大統領とホワイトハウス高官が、互いに異なる発言をすることは異常である。米国政府は、台湾防衛に関する曖昧な姿勢をむしろ強調している様に感じる。そして、行政側にいない下院議長ナンシー・ペロシや前国務長官マイク・ポンぺオの台湾訪問と発言が、米国政府の考えを代弁していると外側からは見える。

 

つまり中国は、(トランプ或いは彼に近い共和党政権以外の)米国はバイデン大統領の言葉の通りの対中戦略を採る可能性が高いと思っているだろう。

 

一昨日の文章で紹介したのは、この対中戦略を米国ネオコン系が目指す「グレートリセット」の一環と見る考え方である。そして、バイデン政権は、ロシア・プーチン政権を弱体化するウクライナ戦争の次に、中国・習近平政権を弱体化する台湾戦争を目論んでいる可能性が高いと思う。

 

彼らは、最終的にマルクス・レーニン・トロツキー以来の、世界統一政権(世界帝国)の樹立を目指しているのだろう。米国はものすごく大きな枠組みで戦略を展開していると思う。この理解が日本政府に殆どないのが心配である。

 

将来台湾戦争が起こるとすれば、そのシナリオは、既に対ロシア戦略として実行されているものと似ているだろう。つまり、不可分と認識していた国との間に楔を打ち込み、徐々に敵対する国に育て上げ、様々な敵対行為を実行させる。そしてその巨大な敵国を巧妙にその隣接する国との戦争に引きずり込むのである。

 

ウクライナの場合は、正統性のあるヤヌコビッチ大統領をクーデターで追い出し、傀儡政権と思われる政権を樹立させ、嫌がらせをロシア人の多い東部地域等で大規模に展開させた。その上で、米国はウクライナの軍備増強に最大限協力した。

 

その戦争の結果、大量のウクライナ国民の命とインフラが失われた。インフラは再建できても、命は元にもどらない。

 

数年の間に、今回のウクライナ戦争と似たシナリオで、台湾戦争が起こる可能性が高い。(補足1)その場合、ウクライナ戦争のシナリオにおいて、ロシアを中国に、クリミヤやドンパス地方を台湾に、そしてキエフ等ウクライナ西部を日本と韓国に替えた形のシナリオで戦争が始まる可能性が高いと思う。

 

米国は、台湾侵攻の切っ掛けとして、習近平政権に対して経済破綻と民衆の反乱を誘発するつもりだろう。今行われている対中制裁も、そのような見方で観測すべきだろうと思う。実際、あの「白紙革命」の背後に米国の影があると見る人もいる。(補足2)

 

前回の記事で警告的に書いたのは、現在自民党政府が進めている敵基地攻撃能力の獲得と軍事費の倍増計画は、その時(中国の台湾侵攻)のための準備だと考えられることである。つまり、何かにつけ実行力に欠ける岸田首相が、国家防衛戦略改定と大幅防衛費増を決定する背後に米国の指示があるのは確実である。

 

 

2)更に検討:

 

以上のシナリオは、中国に詳しい評論家の遠藤誉氏の考察を紹介した記事「キッシンジャーがバイデン発言を批判「台湾を米中交渉のカードにするな」」にも解説されている。

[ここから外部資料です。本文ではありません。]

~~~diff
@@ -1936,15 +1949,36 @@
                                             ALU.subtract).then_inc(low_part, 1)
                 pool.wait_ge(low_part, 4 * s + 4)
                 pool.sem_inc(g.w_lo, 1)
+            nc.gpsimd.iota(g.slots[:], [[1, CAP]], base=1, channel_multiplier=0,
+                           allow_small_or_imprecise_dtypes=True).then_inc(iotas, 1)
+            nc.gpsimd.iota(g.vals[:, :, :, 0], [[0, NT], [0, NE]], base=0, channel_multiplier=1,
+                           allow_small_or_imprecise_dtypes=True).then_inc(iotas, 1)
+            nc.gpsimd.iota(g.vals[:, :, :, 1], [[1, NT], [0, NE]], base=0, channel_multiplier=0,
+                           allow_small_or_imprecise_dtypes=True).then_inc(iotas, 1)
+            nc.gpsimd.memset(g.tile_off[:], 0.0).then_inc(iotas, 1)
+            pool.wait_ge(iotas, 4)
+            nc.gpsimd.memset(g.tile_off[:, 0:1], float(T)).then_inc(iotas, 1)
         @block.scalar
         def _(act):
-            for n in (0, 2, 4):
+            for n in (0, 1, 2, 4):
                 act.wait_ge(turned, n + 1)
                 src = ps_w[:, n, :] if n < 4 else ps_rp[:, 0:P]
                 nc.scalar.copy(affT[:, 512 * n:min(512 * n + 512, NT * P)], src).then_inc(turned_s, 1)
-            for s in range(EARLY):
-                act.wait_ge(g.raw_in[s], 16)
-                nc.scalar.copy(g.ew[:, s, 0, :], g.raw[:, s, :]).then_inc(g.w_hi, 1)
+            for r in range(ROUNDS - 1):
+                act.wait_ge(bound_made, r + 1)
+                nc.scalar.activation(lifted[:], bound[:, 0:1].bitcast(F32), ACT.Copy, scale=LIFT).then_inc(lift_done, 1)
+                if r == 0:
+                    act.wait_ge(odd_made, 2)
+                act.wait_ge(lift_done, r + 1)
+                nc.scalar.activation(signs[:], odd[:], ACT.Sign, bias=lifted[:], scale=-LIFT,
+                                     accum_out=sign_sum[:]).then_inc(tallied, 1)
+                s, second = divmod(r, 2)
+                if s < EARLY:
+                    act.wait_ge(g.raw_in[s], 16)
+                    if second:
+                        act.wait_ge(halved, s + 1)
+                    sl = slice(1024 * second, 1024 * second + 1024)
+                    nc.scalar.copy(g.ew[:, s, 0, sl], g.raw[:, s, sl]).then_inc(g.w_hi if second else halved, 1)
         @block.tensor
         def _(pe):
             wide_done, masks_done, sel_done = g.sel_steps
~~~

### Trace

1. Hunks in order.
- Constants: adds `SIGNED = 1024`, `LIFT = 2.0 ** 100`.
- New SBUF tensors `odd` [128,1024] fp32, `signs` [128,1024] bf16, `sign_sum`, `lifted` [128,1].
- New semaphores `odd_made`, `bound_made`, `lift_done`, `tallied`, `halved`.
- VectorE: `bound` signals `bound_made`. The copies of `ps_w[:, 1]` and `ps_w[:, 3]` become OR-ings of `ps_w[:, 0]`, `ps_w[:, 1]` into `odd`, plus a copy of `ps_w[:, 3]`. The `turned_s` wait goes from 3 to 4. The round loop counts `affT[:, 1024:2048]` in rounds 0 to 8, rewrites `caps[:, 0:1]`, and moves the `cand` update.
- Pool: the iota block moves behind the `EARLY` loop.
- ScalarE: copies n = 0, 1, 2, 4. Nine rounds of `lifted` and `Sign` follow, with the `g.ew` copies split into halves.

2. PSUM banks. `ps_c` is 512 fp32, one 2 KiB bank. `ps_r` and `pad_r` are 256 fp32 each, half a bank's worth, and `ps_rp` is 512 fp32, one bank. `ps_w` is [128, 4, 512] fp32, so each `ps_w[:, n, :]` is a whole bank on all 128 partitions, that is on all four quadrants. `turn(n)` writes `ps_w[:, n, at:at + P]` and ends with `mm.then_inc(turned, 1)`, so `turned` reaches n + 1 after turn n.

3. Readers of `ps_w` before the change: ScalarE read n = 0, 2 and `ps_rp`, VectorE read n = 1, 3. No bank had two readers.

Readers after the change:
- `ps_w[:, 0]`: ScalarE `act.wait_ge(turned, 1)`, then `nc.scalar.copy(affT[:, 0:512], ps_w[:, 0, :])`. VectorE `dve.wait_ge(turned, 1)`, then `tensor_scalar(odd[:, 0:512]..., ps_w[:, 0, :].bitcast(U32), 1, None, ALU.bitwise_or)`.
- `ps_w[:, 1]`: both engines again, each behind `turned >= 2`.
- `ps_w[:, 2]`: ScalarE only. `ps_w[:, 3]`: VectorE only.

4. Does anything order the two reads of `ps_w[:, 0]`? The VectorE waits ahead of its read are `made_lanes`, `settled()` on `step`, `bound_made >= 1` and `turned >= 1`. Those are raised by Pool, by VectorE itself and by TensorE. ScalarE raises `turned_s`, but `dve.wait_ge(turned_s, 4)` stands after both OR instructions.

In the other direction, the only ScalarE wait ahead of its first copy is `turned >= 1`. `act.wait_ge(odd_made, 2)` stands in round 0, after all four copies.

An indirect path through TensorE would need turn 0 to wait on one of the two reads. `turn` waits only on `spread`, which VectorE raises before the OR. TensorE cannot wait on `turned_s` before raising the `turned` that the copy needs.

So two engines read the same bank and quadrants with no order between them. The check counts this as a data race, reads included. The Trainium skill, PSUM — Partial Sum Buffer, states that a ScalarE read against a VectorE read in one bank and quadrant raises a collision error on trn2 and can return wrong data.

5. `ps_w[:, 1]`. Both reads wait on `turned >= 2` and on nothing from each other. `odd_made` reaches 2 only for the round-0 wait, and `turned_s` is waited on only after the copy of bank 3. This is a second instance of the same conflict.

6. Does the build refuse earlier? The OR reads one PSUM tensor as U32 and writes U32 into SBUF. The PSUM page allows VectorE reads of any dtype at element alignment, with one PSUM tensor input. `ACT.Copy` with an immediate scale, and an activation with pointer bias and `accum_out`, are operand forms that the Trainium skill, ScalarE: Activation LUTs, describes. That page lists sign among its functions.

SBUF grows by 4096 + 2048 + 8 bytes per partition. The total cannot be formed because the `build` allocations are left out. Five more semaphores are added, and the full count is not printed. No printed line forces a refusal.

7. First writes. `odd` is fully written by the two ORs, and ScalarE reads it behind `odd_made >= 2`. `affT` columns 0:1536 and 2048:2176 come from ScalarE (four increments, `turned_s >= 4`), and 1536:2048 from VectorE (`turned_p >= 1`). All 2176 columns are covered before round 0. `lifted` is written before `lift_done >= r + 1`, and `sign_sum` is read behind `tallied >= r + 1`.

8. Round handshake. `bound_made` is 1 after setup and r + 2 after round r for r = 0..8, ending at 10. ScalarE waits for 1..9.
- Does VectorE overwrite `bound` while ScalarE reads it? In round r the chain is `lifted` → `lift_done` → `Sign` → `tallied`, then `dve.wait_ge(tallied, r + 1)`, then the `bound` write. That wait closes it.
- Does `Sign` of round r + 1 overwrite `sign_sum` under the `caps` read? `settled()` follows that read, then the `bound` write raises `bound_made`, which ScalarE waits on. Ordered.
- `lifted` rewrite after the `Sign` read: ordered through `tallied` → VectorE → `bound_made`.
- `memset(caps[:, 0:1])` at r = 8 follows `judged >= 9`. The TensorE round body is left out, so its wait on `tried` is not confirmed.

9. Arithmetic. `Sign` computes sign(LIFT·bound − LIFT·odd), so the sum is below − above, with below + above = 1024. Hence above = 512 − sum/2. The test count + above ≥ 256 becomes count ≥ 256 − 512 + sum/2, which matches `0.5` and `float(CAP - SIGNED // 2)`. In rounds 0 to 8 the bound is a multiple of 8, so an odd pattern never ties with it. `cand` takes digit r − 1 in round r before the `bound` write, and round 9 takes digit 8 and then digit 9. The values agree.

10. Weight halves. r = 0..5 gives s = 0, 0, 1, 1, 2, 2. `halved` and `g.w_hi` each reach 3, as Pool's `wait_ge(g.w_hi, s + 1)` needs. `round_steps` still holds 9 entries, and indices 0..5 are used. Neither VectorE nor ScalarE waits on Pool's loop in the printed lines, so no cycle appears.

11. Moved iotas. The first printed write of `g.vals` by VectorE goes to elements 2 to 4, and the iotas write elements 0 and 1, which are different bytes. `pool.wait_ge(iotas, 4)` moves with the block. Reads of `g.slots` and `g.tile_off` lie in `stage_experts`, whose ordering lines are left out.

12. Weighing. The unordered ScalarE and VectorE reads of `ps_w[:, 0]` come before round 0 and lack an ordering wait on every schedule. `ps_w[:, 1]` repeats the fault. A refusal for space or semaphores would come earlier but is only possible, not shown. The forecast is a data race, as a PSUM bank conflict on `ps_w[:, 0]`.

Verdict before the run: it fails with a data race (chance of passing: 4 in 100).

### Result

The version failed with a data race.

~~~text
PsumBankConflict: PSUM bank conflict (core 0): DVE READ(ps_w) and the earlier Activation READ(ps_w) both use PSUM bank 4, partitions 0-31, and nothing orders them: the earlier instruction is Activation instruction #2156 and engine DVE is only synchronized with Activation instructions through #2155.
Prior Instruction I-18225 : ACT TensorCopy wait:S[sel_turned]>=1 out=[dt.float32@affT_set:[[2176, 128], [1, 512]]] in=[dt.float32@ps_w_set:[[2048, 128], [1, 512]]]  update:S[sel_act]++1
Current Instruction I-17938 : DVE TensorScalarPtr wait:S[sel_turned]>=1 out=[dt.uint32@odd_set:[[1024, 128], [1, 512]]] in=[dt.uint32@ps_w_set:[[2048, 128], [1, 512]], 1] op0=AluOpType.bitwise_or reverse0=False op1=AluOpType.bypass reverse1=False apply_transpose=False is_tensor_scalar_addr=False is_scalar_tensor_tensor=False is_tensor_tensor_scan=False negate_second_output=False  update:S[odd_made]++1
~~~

https://web.fisco.jp/platform/market-news/0010840020220526001

 

つまり、世界の大混乱を避け、平和を維持する気があるのなら、台湾と中国の関係を現状のままにしておく筈であり、米国は殊更その間を割くような行動をすべきではない。同じ関係はロシアとウクライナの関係においても成り立つ。

 

米国元国務長官のキッシンジャーは、その様な考えに基づき現実的なウクライナ戦争の和平案をダボス会議で公表した。つまり、「ウクライナは、ロシア侵攻の日以前に支配下に無かった領域をロシアに割譲すべきだ」と言ったのである。https://ameblo.jp/polymorph86/entry-12745583759.html

 

このように、ロシアによるウクライナ侵攻も、将来おこるであろう中国による台湾侵攻も、ともに米国の民主党政権(或いはネオコン政権)の長年の世界戦略(上記の大きな枠組みでの戦略)と密接に絡んでいると考えるべきである。

 

米国は、バイデンが大統領になって以来、ペロシ下院議長の台湾訪問などを含め、中国を台湾侵攻に向かわせる様に挑発し続けている。そして挑発の本命は、中国を経済的困難に陥らせることである。様々な制裁と新型コロナによる混乱(誘発?)は、中国に台湾侵攻を決断させる方向に働くだろう。

 

因みに、新型コロナウイルスの開発は、武漢P4研究所の石正麗博士らの研究を、米国NIH傘下の研究所所長のアンソニー・ファウチ博士(米国ネオコン)が支援する形でなされた。元々この研究所の安全性が疑われていたことも合わせ考えると、ウイルスの漏えいに関する未必の故意的責任が米国にもある。(補足3)https://www.rieti.go.jp/jp/papers/contribution/fuji-kazuhiko/296.html

 

兎に角、中国は今後不動産不況とゼロコロナ策の失敗とにより、政治的混乱が生じる危険性が高い。その政治情況下での日本の形振り構わない形での軍事費増額と安保戦略変更は、中国を刺激する。それは、2014年から去年までの戦争前のウクライナとロシアの情況に似ている。

 

 

補足;

 

1)ロバートエルドリッチ元在沖縄海兵隊高官は、クリスマス休暇から正月休暇にも起こり得ると発言している。https://www.youtube.com/watch?v=MoUdNaipqY8

 

 

2)中国での白紙革命、つまり最近のゼロコロナ政策に反対するデモの背後に、米国の工作があったらしいという話がyoutubeで紹介されていた。確認する方法がないので、本文ではなく補足で引用する。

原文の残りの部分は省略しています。